Task item
Give every line of the listing word for word, beginning at the first and including the line with "### Which lines change?" as the last.

Supplied data

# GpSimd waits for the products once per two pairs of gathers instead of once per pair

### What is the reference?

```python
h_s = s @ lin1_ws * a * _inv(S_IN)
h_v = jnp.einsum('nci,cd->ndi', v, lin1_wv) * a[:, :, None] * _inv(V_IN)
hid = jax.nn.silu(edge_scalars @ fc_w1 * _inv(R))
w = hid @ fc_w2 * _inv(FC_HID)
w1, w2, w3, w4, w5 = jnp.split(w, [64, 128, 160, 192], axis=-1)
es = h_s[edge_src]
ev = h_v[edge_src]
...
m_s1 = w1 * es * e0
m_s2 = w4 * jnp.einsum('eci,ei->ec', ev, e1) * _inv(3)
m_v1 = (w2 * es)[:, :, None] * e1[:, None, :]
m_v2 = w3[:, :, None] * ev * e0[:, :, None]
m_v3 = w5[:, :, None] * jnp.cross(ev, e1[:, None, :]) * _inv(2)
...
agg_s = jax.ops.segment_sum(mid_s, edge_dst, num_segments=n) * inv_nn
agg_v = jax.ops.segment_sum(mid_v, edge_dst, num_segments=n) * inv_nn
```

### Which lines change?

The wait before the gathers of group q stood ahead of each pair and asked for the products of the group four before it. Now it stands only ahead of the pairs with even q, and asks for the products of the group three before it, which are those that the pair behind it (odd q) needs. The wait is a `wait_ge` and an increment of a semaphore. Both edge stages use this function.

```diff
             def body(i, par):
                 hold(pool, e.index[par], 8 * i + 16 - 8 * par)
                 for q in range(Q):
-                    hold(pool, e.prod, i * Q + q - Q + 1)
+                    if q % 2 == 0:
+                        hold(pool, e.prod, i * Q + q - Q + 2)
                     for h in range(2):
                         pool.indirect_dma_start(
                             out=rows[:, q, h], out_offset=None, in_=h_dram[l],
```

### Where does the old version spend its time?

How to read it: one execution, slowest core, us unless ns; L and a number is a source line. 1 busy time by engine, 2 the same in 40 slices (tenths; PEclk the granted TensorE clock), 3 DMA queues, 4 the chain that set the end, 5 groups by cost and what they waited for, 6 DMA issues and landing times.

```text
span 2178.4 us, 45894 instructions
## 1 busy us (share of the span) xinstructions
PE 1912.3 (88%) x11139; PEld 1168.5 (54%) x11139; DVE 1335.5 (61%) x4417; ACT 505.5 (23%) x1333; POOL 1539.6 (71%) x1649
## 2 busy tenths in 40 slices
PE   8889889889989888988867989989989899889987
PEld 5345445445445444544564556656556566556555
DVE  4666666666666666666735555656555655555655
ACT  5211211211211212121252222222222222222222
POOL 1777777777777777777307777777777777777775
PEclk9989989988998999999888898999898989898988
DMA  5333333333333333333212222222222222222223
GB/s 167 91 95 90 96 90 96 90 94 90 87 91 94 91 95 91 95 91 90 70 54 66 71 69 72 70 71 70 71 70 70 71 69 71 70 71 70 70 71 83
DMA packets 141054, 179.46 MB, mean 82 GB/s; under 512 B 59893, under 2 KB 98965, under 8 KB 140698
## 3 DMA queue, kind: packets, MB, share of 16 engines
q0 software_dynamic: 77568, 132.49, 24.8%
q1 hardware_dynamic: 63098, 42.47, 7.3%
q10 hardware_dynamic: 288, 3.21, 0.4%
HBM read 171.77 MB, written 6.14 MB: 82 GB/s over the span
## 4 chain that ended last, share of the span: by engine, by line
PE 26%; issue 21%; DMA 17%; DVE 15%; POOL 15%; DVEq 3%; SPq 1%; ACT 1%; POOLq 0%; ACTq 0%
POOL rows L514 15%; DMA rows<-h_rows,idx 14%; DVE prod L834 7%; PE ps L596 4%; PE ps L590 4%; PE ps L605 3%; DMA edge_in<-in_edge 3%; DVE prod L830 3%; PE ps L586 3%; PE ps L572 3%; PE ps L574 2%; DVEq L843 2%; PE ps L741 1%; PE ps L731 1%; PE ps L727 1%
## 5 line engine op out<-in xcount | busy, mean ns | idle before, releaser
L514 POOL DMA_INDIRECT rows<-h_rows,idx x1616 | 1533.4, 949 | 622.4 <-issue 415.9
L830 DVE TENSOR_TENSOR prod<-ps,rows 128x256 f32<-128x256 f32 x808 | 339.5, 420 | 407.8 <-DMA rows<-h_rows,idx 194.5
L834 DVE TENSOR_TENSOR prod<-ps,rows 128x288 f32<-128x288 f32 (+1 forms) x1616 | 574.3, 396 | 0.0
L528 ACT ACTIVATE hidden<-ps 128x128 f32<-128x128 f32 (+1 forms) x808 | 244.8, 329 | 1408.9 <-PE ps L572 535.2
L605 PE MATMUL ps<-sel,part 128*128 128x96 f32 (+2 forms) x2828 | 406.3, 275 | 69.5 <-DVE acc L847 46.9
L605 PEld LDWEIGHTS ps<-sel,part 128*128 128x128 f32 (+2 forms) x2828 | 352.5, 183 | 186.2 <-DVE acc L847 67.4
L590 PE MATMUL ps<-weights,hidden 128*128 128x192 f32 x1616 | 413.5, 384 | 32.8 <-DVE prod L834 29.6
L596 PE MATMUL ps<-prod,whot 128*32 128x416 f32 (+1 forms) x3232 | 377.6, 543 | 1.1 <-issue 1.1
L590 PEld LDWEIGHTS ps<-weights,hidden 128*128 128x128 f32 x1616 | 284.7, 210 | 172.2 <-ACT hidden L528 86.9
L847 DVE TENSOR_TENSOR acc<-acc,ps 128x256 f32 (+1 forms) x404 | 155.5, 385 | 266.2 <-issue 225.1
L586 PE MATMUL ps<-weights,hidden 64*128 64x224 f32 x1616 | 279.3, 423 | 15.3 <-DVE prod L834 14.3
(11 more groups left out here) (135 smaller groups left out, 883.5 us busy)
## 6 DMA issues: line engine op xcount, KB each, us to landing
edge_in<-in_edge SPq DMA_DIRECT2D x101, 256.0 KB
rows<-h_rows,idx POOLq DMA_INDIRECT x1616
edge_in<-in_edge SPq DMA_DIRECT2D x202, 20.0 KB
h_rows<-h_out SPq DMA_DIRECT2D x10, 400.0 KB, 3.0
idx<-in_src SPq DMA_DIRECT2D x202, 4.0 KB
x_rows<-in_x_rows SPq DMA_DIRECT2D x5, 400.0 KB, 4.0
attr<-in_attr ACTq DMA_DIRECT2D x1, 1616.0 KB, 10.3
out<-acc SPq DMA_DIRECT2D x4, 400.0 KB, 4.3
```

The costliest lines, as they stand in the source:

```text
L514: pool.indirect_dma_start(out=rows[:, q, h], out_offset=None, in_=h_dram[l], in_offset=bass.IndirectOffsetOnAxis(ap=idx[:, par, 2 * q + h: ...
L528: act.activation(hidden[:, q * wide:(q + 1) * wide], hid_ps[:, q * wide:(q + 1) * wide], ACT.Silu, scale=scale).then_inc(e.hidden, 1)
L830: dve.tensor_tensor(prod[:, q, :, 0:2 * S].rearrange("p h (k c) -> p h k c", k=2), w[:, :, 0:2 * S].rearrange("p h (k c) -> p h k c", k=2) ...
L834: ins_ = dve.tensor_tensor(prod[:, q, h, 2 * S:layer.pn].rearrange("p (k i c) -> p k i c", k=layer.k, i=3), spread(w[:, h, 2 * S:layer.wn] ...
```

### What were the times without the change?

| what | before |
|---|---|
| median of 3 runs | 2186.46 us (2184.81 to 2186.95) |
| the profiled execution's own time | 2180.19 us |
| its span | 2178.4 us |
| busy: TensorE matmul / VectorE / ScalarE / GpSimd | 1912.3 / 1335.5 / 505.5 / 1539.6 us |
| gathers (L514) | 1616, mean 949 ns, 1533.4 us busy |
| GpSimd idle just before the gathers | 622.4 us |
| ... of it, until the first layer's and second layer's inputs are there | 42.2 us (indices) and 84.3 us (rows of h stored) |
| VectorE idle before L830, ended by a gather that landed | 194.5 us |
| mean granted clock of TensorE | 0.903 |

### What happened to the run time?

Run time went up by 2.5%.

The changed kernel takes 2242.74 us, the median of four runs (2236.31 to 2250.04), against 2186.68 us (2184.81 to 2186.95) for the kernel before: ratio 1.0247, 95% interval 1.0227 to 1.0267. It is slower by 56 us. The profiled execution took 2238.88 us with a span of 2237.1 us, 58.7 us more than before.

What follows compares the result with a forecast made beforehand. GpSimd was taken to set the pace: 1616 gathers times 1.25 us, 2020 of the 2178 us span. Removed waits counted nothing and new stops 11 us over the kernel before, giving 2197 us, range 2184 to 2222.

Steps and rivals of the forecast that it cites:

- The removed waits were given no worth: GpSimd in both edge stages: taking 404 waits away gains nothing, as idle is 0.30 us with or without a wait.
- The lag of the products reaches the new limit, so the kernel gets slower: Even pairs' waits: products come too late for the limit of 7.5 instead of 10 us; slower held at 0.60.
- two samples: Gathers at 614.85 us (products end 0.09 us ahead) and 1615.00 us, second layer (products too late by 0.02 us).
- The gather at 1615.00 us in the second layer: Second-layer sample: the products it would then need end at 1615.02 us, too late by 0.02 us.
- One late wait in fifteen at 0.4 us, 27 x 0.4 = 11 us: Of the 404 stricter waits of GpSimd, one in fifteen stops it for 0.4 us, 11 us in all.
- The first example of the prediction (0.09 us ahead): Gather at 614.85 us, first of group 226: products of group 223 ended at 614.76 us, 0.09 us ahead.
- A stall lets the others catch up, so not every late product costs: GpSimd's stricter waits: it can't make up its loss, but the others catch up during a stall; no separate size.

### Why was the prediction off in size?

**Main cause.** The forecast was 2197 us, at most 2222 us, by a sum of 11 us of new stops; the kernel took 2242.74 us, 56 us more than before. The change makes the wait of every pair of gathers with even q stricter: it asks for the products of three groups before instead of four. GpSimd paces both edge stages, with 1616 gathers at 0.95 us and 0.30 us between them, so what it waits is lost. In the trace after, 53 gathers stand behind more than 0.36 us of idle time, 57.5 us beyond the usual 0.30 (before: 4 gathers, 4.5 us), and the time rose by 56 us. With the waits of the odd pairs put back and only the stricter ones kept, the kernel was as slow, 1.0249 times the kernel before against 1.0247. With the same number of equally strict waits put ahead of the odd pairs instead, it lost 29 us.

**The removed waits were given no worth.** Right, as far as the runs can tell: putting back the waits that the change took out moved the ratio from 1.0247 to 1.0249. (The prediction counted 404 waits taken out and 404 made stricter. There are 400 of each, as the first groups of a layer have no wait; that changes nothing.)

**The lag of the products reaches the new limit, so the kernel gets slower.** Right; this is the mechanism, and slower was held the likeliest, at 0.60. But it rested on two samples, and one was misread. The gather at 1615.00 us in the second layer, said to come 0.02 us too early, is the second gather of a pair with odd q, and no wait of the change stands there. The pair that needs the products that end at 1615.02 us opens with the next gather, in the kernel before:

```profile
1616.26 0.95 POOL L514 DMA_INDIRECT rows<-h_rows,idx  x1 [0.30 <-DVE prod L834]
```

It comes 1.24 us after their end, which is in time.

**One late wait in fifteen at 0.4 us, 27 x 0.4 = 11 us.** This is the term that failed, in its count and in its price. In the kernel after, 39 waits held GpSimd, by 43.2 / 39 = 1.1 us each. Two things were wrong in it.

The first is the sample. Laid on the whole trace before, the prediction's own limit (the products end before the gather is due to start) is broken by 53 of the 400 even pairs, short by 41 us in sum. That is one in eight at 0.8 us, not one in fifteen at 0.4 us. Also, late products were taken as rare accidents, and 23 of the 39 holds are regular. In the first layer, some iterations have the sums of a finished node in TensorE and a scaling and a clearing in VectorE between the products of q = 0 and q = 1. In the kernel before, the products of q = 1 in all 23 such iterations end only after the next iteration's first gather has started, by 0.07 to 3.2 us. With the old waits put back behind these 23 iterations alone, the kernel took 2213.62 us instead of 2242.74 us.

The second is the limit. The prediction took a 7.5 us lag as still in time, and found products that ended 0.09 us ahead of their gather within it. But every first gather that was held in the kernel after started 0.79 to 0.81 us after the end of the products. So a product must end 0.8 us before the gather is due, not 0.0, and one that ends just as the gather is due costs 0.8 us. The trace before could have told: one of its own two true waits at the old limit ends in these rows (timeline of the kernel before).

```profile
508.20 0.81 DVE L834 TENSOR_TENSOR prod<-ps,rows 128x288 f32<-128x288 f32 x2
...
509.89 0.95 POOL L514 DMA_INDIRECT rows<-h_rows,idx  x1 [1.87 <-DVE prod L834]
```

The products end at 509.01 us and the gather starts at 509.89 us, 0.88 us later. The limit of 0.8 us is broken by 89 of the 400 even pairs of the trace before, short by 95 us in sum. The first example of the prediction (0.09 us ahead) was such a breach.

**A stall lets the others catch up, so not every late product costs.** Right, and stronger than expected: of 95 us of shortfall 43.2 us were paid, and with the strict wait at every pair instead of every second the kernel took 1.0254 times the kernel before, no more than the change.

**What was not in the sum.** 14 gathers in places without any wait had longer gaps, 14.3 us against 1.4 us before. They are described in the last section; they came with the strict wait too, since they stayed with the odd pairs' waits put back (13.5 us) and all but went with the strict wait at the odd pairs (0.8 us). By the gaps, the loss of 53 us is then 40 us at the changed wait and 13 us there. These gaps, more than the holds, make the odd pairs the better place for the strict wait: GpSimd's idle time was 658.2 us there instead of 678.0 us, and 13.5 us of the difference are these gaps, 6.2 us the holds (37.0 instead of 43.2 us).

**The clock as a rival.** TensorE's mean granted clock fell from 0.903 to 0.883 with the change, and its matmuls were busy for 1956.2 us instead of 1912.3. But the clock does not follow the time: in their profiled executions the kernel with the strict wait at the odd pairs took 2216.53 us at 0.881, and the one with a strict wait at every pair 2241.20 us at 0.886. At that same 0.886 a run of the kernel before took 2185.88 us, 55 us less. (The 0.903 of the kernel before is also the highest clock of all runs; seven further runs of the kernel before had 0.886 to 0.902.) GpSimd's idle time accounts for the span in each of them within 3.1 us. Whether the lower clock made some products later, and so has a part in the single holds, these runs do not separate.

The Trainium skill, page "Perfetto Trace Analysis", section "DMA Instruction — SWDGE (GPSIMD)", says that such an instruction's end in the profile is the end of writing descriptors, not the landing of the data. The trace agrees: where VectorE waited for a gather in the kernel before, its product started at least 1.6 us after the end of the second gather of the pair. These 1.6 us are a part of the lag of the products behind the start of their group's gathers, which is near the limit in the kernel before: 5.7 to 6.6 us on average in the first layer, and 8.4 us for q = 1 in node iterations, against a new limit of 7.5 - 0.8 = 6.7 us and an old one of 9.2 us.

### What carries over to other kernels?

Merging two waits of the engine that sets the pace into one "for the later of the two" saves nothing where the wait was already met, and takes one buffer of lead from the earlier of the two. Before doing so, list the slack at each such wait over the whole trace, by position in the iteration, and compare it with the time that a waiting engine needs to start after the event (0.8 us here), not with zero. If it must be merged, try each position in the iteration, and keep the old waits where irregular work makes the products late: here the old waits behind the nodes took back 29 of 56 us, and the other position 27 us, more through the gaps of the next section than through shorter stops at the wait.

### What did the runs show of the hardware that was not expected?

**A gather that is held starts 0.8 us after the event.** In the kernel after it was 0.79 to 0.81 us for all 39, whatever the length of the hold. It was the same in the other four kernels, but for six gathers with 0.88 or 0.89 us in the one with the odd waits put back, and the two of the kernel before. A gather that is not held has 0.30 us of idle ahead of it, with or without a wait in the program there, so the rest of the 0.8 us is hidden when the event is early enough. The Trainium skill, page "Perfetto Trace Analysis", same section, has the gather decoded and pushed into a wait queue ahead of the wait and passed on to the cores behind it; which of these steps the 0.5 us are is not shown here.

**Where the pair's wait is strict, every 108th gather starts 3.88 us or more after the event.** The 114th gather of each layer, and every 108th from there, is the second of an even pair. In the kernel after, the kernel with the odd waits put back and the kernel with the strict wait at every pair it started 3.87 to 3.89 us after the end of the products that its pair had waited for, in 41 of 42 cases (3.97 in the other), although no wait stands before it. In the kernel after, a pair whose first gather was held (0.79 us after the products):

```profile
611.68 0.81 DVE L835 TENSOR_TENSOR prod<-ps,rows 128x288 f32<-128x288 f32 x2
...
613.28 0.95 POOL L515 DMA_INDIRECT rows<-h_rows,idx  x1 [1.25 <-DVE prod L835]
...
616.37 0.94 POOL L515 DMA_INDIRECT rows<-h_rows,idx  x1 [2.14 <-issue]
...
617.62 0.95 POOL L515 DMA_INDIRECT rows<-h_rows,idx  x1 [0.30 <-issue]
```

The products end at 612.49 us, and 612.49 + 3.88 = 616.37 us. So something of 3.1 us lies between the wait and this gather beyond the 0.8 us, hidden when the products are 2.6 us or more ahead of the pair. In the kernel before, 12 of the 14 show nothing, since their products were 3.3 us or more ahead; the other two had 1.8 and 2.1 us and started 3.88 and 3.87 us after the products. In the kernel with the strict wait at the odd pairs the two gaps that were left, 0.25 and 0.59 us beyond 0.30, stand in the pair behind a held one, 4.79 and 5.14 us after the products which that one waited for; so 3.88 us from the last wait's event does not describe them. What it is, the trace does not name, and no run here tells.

Problem solution
# GpSimd waits for the products once per two pairs of gathers instead of once per pair

### What is the reference?

```python
h_s = s @ lin1_ws * a * _inv(S_IN)
h_v = jnp.einsum('nci,cd->ndi', v, lin1_wv) * a[:, :, None] * _inv(V_IN)
hid = jax.nn.silu(edge_scalars @ fc_w1 * _inv(R))
w = hid @ fc_w2 * _inv(FC_HID)
w1, w2, w3, w4, w5 = jnp.split(w, [64, 128, 160, 192], axis=-1)
es = h_s[edge_src]
ev = h_v[edge_src]
...
m_s1 = w1 * es * e0
m_s2 = w4 * jnp.einsum('eci,ei->ec', ev, e1) * _inv(3)
m_v1 = (w2 * es)[:, :, None] * e1[:, None, :]
m_v2 = w3[:, :, None] * ev * e0[:, :, None]
m_v3 = w5[:, :, None] * jnp.cross(ev, e1[:, None, :]) * _inv(2)
...
agg_s = jax.ops.segment_sum(mid_s, edge_dst, num_segments=n) * inv_nn
agg_v = jax.ops.segment_sum(mid_v, edge_dst, num_segments=n) * inv_nn
```

### Which lines change?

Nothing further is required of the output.